Thanks for the answers from Peter Cordes and Mike Dunlavey.

Peter's answer tells how to read registers and memory of other process. Now I realized that the profiler does not have to execute 'inside' the target process, instead, it just reads the target's reg/mem using ptrace(2) from outside. It even does not have to suspend the target as the ptrace would do it anyway.

Mike's answer suggests that, for performance profiling, counting the occurrences of stack trace makes more sense than counting aginst the IP register values, as the latter may give too much noise information when the execution is in system module at the moment of sampling.

Thank you guys so much!

Zhou
  • 633
  • 5
  • 16
  • 2
    Related: [How does gdb read the register values of a program / process it's debugging? How are registers associated with a process?](https://stackoverflow.com/questions/48785758/how-does-gdb-read-the-register-values-of-a-program-process-its-debugging-how/48798085#48798085). So you could automate Mike Dunlavey's favourite profiling technique, of [stopping with a debugger](https://stackoverflow.com/questions/375913/how-can-i-profile-c-code-running-in-linux/378024) a few times, which is basically what you're imagining. – Peter Cordes Mar 09 '18 at 06:18
  • 2
    Some profilers build extra instrumentation into the process itself (like `gcc -pg`), to log the time and call-stack on entry to every function. But performance-counter events are different. Linux has a `perf` API separate from `ptrace` for profiling other processes. See http://www.brendangregg.com/perf.html for some examples. IDK exactly what VTune on Windows uses; I think it has its own kernel module / driver to give it access to the HW performance counters and collect the interrupts generated by HW performance counters wrapping around (creating a sample). – Peter Cordes Mar 09 '18 at 06:21

1 Answers1

4

Good for you for wanting to do this. Advice - don't try to mimic gprof.

What you need to do is sample the call stack, not just the IP, at random or pseudo-random times.

  • First reason - I/O and system calls can be deeply buried in the app and be costing a large fraction of the time, during which the IP is meaningless but the stack is meaningful. ("CPU profilers" simply shut their eyes.)

  • Second reason - Looking at the IP is like trying to understand a horse by looking at the hairs on its tail. To analyze performance of a program you need to know why the time is spent, not just that it is. The stack tells why.

Another problem with gprof is it made people think you need lots of samples - the more the better - for statistical precision. But that assumes you're looking for needles in a haystack, the removal of which saves next to nothing - in other words you assume (attaboy/girl programmer) there's nothing big in there, like a cow under the hay. Well, I've never seen software that didn't have cows in the hay, and it doesn't take a lot of samples to find them.
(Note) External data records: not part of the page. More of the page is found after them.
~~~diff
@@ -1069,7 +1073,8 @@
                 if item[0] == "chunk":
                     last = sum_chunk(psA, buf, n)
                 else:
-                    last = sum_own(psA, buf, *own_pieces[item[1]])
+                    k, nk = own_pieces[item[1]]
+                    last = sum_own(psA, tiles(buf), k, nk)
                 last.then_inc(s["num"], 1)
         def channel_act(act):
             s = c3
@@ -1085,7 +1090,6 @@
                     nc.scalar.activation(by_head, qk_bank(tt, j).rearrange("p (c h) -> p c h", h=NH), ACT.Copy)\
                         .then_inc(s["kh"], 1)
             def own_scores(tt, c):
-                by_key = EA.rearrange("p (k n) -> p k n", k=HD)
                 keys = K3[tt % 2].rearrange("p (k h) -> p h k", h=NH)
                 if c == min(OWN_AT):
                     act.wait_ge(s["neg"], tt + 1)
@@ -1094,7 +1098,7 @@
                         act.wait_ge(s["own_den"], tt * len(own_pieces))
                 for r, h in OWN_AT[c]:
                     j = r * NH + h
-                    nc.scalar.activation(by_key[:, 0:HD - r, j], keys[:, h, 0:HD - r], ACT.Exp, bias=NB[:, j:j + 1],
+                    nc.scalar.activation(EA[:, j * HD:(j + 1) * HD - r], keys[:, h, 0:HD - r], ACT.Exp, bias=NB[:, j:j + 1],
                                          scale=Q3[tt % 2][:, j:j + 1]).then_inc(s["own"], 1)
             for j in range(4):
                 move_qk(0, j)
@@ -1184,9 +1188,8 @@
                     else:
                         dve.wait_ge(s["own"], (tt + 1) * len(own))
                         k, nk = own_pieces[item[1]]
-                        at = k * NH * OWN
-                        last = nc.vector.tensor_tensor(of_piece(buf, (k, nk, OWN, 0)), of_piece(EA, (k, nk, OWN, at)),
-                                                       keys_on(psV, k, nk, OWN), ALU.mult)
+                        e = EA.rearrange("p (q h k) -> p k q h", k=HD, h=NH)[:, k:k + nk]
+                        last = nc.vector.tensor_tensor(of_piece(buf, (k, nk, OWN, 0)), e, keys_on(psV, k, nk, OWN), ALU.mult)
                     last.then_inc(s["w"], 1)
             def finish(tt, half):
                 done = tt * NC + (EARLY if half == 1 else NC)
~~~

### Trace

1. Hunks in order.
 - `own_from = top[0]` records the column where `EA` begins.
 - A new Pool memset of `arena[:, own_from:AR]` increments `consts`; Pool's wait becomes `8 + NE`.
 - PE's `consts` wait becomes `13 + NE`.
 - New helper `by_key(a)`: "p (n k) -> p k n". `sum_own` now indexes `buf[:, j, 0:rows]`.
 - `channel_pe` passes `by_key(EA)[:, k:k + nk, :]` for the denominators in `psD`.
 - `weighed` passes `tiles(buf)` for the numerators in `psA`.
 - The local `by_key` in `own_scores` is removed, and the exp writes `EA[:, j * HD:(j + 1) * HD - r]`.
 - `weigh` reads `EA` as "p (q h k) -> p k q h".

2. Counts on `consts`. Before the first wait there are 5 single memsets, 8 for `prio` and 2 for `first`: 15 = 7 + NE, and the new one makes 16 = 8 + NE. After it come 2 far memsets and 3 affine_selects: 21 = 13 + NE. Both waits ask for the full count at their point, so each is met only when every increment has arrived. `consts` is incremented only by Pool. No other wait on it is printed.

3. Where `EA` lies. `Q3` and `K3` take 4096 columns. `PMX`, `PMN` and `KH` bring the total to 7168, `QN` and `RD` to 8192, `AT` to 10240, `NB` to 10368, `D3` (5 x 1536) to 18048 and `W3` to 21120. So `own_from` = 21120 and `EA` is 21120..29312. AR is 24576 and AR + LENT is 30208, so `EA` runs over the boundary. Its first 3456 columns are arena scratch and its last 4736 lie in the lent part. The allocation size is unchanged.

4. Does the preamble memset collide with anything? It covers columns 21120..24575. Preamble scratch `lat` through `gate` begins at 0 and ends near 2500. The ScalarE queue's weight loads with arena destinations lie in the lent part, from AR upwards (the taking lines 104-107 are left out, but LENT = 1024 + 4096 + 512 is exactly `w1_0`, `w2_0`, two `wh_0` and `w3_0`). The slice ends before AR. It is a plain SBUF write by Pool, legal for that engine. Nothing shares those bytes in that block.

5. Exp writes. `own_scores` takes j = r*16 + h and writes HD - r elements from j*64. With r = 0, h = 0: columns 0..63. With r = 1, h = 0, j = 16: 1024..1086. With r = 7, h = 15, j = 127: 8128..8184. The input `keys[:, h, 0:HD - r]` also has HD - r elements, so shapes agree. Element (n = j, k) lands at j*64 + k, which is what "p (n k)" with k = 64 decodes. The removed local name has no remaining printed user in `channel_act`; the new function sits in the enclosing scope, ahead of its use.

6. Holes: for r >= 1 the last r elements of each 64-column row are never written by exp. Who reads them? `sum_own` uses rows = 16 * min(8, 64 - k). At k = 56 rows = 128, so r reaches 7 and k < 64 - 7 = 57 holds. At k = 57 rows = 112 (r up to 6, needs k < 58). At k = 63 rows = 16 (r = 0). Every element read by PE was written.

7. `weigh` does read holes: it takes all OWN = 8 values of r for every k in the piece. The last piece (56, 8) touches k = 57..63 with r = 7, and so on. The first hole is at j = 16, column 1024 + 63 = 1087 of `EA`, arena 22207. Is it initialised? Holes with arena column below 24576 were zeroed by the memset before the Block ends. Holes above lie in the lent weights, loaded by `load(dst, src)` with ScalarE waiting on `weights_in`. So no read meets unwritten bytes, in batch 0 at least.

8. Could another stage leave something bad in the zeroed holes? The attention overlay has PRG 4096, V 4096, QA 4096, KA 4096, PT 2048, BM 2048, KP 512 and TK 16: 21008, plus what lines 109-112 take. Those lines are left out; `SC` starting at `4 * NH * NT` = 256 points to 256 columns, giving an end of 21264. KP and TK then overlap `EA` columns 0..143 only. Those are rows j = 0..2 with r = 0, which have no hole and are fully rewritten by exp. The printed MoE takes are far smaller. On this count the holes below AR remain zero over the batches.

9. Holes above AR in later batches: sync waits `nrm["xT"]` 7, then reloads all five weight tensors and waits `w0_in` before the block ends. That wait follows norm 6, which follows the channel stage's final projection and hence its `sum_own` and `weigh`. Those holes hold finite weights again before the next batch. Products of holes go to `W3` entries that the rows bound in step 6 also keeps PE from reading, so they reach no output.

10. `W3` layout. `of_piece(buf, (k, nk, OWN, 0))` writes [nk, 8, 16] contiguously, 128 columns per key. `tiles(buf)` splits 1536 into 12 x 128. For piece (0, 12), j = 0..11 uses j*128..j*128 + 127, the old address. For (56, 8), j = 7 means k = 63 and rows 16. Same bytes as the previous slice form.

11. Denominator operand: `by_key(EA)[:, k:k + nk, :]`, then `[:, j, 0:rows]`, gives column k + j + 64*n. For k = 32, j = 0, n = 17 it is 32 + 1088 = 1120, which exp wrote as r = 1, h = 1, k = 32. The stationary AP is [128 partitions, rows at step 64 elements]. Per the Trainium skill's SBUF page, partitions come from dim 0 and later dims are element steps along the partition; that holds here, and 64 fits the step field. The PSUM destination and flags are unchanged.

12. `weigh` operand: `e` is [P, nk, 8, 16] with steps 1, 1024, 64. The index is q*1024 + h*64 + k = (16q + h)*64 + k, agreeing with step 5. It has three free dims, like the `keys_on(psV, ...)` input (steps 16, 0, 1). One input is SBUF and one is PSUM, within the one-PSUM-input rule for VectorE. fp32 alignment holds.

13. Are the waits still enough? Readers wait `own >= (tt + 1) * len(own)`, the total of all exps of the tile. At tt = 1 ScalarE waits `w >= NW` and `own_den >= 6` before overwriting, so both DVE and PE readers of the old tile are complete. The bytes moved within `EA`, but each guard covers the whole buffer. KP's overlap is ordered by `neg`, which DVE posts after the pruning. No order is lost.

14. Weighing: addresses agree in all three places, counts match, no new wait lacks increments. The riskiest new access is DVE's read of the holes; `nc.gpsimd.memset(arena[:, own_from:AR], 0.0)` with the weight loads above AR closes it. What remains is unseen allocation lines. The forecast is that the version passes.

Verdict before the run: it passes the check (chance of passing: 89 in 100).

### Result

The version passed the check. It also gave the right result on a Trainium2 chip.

How to get samples: having a timer interrupt and reading the stack (in binary) is just a technical problem. I figured out how to do it a long time ago. So can you. Every debugger does it. But to turn it into code names and locations requires a map file or something like it, which usually means a debug build (not optimized). You can get a map file from optimized code, but the optimizer has scrambled the code so it's hard to make sense of.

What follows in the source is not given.